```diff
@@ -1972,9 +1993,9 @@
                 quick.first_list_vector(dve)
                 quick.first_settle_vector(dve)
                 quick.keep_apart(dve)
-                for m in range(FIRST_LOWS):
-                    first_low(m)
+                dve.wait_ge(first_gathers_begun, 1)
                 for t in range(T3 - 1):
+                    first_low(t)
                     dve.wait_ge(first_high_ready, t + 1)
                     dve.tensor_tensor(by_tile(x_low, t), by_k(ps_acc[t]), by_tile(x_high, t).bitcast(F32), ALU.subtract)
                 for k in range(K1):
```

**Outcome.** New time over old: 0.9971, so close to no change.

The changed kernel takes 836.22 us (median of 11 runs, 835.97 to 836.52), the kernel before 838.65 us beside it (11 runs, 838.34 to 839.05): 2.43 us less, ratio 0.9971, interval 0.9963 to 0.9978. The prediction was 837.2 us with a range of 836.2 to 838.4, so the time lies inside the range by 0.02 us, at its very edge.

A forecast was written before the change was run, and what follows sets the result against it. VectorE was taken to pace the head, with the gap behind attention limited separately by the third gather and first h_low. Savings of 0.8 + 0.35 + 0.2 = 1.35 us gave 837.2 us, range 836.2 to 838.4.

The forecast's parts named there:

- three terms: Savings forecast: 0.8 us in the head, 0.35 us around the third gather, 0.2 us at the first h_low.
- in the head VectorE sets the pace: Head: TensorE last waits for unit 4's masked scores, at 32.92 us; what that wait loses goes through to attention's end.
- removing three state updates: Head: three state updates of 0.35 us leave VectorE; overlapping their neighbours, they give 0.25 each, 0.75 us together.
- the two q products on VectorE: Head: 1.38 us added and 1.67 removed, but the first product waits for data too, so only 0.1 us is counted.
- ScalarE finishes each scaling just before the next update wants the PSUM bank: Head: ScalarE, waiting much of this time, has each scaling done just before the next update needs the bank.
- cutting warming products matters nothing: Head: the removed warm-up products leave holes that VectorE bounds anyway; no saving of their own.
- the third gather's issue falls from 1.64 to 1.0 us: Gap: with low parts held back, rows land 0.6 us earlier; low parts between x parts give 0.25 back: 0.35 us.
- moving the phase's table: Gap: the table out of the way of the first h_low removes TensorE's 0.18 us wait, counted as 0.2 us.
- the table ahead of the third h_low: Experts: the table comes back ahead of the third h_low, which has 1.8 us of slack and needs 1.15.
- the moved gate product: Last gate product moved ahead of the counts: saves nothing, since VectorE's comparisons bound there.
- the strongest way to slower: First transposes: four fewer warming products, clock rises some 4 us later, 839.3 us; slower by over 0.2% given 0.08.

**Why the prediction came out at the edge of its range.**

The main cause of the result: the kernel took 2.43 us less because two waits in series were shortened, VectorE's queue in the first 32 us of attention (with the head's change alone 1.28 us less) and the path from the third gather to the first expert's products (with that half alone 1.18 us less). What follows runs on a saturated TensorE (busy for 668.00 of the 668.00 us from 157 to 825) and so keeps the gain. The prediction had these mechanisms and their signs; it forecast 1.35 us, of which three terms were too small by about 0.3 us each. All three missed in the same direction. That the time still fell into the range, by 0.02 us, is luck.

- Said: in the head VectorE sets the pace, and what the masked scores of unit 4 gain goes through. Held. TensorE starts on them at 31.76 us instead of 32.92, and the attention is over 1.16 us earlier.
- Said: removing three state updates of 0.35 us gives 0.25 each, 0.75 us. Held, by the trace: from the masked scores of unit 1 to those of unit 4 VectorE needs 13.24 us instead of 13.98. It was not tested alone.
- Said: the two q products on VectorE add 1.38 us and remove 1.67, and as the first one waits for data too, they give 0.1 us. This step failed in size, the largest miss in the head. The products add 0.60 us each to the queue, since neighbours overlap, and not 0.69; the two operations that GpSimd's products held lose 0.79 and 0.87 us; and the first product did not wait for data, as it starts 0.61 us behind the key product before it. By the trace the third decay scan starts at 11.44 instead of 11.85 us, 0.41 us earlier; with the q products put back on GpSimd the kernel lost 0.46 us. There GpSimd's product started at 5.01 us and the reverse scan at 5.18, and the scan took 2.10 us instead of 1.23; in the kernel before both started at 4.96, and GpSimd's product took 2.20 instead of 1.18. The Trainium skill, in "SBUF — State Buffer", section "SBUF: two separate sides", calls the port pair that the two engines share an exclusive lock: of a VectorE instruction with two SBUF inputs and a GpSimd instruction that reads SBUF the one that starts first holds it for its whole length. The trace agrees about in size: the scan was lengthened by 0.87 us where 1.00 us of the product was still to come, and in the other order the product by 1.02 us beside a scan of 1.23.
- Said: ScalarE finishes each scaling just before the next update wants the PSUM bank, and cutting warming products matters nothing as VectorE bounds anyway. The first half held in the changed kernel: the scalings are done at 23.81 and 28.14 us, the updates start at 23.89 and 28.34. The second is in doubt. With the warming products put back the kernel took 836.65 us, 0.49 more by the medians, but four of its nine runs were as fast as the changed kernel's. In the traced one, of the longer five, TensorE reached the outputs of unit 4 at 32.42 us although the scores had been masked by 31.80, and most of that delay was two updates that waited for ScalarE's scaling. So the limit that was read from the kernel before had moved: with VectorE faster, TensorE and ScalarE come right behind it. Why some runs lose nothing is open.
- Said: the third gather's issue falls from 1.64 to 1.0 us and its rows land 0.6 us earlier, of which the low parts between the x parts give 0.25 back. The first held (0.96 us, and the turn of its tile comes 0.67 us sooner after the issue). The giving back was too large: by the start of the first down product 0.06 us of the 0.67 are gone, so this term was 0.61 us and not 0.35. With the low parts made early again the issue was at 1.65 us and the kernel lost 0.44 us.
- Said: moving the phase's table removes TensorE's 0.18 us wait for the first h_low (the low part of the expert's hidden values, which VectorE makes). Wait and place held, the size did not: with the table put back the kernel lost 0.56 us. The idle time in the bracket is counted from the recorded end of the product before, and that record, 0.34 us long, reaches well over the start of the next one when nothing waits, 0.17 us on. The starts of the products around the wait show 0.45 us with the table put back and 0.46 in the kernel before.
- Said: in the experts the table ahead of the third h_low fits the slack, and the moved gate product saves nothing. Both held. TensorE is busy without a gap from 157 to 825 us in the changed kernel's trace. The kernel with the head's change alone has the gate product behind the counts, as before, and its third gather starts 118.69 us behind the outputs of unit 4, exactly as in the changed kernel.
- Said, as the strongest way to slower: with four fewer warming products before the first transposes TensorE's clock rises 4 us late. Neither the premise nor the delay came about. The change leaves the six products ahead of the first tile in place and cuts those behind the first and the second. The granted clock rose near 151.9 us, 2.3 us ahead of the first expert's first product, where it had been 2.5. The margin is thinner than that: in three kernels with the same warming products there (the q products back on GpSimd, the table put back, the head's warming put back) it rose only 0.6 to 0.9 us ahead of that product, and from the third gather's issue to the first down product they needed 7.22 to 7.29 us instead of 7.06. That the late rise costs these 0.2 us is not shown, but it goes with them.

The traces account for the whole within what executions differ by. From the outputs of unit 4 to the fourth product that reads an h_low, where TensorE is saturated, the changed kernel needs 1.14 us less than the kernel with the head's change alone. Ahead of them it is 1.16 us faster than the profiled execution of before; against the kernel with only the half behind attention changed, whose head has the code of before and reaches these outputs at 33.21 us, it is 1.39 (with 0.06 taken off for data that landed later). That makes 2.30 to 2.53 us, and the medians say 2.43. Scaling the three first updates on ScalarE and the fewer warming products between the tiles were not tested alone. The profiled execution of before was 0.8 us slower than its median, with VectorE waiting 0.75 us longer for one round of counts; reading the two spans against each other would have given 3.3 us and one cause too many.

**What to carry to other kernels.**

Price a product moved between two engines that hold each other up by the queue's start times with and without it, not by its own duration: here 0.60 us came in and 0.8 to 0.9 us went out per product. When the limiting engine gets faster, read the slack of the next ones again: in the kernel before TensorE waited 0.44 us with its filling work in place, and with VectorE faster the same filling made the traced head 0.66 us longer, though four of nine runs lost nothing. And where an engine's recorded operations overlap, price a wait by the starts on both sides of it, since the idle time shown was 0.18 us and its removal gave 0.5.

★ ★ ★

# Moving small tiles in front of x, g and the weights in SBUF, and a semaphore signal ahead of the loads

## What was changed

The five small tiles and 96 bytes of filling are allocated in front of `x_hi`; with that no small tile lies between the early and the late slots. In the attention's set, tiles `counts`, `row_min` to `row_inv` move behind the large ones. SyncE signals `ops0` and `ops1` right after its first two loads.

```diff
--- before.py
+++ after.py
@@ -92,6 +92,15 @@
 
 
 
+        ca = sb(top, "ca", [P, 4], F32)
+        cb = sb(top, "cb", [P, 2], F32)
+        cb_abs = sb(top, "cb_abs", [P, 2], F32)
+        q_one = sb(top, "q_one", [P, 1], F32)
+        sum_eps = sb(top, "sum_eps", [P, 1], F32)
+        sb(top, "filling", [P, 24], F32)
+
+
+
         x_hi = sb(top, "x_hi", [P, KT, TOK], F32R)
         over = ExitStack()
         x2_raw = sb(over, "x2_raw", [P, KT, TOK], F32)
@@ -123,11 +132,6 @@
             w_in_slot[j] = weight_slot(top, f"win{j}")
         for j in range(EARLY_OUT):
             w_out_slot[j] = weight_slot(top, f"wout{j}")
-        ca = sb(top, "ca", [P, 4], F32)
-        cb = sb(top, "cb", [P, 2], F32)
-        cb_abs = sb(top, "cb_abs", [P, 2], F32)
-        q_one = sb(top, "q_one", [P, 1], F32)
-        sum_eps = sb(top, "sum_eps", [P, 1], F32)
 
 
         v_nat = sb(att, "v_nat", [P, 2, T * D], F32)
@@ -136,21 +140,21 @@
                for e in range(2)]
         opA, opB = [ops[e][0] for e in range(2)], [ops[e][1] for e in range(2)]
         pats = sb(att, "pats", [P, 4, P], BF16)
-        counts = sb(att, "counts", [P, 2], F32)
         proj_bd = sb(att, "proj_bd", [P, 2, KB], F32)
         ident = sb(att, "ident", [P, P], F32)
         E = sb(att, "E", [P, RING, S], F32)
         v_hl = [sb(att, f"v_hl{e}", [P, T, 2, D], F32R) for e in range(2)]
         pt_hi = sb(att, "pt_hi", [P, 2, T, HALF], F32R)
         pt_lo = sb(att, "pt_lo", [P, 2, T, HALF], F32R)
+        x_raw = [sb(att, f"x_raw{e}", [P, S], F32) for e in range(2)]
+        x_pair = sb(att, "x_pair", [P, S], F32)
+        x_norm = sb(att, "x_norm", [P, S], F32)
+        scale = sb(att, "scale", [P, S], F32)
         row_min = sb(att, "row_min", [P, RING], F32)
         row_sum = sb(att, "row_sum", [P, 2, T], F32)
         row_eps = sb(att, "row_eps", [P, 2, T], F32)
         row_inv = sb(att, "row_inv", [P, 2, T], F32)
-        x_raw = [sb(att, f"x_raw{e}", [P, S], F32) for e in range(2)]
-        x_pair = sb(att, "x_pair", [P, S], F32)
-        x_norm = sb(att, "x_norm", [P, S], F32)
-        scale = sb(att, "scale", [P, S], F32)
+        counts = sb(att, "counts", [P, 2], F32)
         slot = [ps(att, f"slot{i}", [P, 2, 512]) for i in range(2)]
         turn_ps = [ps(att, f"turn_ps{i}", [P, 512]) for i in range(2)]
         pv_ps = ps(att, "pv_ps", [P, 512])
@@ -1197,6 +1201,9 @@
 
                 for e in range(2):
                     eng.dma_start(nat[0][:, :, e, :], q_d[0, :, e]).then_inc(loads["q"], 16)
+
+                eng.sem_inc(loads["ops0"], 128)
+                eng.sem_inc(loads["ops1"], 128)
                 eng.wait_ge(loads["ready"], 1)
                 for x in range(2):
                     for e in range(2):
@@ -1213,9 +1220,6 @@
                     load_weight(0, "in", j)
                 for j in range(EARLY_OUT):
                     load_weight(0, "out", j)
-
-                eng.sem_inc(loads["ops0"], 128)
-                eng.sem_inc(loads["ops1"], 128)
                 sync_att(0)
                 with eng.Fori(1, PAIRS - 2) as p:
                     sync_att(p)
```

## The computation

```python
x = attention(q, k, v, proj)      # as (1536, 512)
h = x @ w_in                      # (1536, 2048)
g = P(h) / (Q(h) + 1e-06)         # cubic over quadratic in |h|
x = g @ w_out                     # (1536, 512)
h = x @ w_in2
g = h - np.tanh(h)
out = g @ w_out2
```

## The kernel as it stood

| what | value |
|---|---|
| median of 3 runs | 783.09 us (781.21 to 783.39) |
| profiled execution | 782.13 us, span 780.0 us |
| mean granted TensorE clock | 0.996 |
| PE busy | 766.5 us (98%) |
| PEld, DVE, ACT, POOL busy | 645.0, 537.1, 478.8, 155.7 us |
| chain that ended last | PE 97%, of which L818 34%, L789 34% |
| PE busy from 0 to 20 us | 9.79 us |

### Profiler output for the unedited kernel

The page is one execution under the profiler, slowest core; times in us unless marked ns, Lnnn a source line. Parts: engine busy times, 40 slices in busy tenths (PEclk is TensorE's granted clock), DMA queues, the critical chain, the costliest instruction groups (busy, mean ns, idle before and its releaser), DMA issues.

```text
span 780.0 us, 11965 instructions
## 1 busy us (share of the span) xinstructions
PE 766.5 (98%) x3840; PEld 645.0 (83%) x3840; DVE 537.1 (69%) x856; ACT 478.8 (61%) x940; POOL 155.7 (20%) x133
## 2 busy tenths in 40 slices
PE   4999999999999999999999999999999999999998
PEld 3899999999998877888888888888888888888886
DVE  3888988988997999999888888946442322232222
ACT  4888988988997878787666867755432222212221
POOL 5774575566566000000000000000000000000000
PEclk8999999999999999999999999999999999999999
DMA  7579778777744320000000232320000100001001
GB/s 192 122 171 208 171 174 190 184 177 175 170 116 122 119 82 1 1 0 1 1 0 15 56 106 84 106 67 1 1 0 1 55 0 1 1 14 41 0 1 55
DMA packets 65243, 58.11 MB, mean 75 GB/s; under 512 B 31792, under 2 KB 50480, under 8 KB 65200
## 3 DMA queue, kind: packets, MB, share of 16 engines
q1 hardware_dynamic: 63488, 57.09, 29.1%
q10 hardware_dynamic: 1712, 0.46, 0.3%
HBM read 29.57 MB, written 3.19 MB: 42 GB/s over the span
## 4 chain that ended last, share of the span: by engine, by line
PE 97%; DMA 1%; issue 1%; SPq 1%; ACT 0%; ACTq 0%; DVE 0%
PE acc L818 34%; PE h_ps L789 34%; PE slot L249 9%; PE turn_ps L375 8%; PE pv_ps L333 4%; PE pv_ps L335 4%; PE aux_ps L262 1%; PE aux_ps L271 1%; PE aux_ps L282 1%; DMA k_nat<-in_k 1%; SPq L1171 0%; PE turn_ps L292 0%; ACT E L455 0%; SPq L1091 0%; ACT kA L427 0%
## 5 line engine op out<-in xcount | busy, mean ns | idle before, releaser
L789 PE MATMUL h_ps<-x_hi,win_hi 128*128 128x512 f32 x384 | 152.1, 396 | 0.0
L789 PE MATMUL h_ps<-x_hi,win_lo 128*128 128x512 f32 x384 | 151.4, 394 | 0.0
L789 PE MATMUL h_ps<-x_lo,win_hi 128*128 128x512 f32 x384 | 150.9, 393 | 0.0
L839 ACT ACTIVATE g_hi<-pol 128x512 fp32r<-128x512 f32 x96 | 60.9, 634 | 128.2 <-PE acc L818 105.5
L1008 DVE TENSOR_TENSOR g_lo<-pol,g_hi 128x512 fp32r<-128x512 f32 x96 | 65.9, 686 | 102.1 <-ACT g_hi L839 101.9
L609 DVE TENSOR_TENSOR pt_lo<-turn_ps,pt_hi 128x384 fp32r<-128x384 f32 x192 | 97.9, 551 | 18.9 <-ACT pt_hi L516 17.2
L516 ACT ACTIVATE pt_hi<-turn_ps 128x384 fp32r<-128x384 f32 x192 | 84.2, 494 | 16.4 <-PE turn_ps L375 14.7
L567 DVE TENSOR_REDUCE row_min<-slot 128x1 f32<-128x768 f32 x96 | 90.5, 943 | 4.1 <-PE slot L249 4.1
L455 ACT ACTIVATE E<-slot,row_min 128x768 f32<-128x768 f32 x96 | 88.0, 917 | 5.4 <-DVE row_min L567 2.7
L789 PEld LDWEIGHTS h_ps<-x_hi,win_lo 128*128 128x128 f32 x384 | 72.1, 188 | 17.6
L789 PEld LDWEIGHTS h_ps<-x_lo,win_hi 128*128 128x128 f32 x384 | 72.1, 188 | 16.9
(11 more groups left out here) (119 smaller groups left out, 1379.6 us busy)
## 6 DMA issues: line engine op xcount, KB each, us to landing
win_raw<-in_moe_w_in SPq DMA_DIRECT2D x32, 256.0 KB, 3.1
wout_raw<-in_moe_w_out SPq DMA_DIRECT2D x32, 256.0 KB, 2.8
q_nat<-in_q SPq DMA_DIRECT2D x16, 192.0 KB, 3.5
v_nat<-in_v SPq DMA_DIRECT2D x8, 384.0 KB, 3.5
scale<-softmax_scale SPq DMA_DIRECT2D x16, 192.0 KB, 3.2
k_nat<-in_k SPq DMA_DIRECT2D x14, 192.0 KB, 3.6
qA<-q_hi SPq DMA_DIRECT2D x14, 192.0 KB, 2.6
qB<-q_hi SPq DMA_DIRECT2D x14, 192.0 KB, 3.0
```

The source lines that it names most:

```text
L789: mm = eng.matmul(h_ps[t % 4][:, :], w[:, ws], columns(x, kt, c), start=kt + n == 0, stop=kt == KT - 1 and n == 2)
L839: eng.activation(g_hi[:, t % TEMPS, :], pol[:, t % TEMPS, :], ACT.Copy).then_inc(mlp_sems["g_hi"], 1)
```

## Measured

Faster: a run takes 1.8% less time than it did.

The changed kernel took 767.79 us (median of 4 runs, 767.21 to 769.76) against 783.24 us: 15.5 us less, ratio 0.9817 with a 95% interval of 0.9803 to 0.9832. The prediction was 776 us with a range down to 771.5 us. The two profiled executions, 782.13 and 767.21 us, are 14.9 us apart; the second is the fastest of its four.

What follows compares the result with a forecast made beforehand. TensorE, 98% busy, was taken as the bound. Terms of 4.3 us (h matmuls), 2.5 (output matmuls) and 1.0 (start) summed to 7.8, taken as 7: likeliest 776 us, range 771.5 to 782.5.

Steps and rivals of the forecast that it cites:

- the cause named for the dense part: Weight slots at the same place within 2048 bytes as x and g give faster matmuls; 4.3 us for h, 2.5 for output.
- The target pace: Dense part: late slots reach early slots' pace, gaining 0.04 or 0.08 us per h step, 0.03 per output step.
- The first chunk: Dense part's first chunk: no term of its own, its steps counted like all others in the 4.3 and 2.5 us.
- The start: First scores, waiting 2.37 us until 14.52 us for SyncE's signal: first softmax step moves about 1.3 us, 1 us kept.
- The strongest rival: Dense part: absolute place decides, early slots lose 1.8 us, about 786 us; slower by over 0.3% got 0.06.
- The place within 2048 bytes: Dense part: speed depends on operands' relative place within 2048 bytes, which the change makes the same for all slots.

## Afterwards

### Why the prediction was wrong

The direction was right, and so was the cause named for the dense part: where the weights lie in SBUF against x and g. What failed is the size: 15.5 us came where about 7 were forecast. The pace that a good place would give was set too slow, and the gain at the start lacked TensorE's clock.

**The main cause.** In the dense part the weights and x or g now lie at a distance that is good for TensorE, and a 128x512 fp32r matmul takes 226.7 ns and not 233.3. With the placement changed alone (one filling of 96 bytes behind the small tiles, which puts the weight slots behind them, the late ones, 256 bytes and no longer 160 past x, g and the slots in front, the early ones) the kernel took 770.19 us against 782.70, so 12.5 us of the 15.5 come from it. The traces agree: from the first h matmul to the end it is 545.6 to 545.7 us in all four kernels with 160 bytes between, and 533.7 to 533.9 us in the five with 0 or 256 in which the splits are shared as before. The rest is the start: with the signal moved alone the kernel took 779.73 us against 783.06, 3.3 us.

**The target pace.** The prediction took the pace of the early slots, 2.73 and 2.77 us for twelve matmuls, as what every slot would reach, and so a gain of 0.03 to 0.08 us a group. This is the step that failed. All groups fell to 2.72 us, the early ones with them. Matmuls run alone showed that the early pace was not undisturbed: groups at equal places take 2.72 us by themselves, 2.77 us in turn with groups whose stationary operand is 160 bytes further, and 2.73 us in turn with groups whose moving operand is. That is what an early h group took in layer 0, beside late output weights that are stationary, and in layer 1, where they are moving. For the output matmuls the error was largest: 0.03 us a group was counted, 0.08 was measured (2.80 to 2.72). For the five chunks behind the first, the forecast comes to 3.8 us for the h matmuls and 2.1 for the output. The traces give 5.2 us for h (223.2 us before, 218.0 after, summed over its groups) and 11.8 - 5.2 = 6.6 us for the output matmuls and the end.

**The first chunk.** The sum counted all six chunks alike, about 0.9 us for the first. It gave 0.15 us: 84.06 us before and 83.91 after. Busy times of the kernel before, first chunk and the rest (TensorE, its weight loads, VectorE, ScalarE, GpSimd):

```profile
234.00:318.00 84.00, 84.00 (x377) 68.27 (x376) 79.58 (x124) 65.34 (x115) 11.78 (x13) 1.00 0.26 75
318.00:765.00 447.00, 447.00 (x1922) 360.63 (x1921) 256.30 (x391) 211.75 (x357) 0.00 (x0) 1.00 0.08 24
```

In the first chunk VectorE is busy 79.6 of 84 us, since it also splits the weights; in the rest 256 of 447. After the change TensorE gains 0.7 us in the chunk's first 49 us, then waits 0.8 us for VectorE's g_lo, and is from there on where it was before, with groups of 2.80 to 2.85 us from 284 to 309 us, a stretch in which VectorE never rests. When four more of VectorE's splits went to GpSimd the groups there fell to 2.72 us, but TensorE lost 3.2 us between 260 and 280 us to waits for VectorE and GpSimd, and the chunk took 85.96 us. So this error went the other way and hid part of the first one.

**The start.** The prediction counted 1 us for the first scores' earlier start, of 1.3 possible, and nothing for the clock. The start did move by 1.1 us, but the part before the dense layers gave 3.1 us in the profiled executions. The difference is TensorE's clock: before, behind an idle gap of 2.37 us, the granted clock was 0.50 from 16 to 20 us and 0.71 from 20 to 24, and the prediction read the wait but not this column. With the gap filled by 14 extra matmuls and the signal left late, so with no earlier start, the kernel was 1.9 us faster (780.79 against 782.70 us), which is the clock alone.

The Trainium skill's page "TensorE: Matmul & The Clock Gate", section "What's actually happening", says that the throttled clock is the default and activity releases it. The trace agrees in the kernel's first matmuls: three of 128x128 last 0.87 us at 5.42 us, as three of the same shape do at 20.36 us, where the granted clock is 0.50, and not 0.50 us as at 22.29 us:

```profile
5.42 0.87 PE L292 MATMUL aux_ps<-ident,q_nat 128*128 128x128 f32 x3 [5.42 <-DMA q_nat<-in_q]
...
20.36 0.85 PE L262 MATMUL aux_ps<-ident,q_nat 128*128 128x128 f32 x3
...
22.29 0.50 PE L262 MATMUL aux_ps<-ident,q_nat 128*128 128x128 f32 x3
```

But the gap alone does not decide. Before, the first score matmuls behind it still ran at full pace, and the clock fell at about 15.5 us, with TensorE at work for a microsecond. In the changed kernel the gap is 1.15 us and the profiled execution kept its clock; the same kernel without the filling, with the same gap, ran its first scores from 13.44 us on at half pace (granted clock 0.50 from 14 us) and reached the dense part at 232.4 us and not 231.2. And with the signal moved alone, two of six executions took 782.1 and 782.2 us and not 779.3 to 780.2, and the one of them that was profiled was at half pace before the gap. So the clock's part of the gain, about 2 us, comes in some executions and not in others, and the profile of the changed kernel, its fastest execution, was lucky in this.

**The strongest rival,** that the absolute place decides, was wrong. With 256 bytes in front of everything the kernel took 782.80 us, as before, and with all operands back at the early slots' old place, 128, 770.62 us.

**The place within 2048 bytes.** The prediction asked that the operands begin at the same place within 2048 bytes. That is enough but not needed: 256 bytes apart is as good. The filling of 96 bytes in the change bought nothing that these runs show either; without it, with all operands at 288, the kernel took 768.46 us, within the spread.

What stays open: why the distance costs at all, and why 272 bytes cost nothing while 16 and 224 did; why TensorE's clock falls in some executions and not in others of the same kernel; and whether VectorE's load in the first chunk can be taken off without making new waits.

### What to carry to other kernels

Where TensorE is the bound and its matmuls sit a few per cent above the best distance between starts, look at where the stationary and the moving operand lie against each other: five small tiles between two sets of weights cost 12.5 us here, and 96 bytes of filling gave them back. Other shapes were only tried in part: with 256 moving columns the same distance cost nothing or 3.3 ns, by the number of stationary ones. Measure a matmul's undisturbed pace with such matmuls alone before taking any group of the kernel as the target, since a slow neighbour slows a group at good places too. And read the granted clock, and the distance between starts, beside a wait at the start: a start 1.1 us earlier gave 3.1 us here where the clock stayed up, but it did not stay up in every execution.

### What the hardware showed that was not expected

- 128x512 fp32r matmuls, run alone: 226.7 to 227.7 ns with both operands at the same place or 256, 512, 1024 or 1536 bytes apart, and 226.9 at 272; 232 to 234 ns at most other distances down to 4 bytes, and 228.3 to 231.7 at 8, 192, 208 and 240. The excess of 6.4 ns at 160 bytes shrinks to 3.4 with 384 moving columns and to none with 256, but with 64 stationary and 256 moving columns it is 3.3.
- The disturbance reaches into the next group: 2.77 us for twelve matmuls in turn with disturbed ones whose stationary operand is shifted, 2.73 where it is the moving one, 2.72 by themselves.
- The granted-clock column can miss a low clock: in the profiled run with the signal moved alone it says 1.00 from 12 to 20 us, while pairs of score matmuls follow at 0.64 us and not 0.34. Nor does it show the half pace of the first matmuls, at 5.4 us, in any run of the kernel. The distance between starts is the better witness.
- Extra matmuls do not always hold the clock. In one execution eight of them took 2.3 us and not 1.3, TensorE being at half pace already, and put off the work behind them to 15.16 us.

★ ★ ★

▶ [What is required]: Locate and copy each line in the data above that includes the word "rises".

▶ [Output for this exercise]:
- the strongest way to slower: First transposes: four fewer warming products, clock rises some 4 us later, 839.3 us; slower by over 0.2% given 0.08.
- Said, as the strongest way to slower: with four fewer warming products before the first transposes TensorE's clock rises 4 us late. Neither the premise nor the delay came about. The change leaves the six products ahead of the first tile in place and cuts those behind the first and the second. The granted clock rose near 151.9 us, 2.3 us ahead of the first expert's first product, where it had been 2.5. The margin is thinner than that: in three kernels with the same warming products there (the q products back on GpSimd, the table put back, the head's warming put back) it rose only 0.6 to 0.9 us ahead of that product, and from the third gather's issue to the first down product they needed 7.22 to 7.29 us instead of 7.06. That the late rise costs these 0.2 us is not shown, but it goes with them.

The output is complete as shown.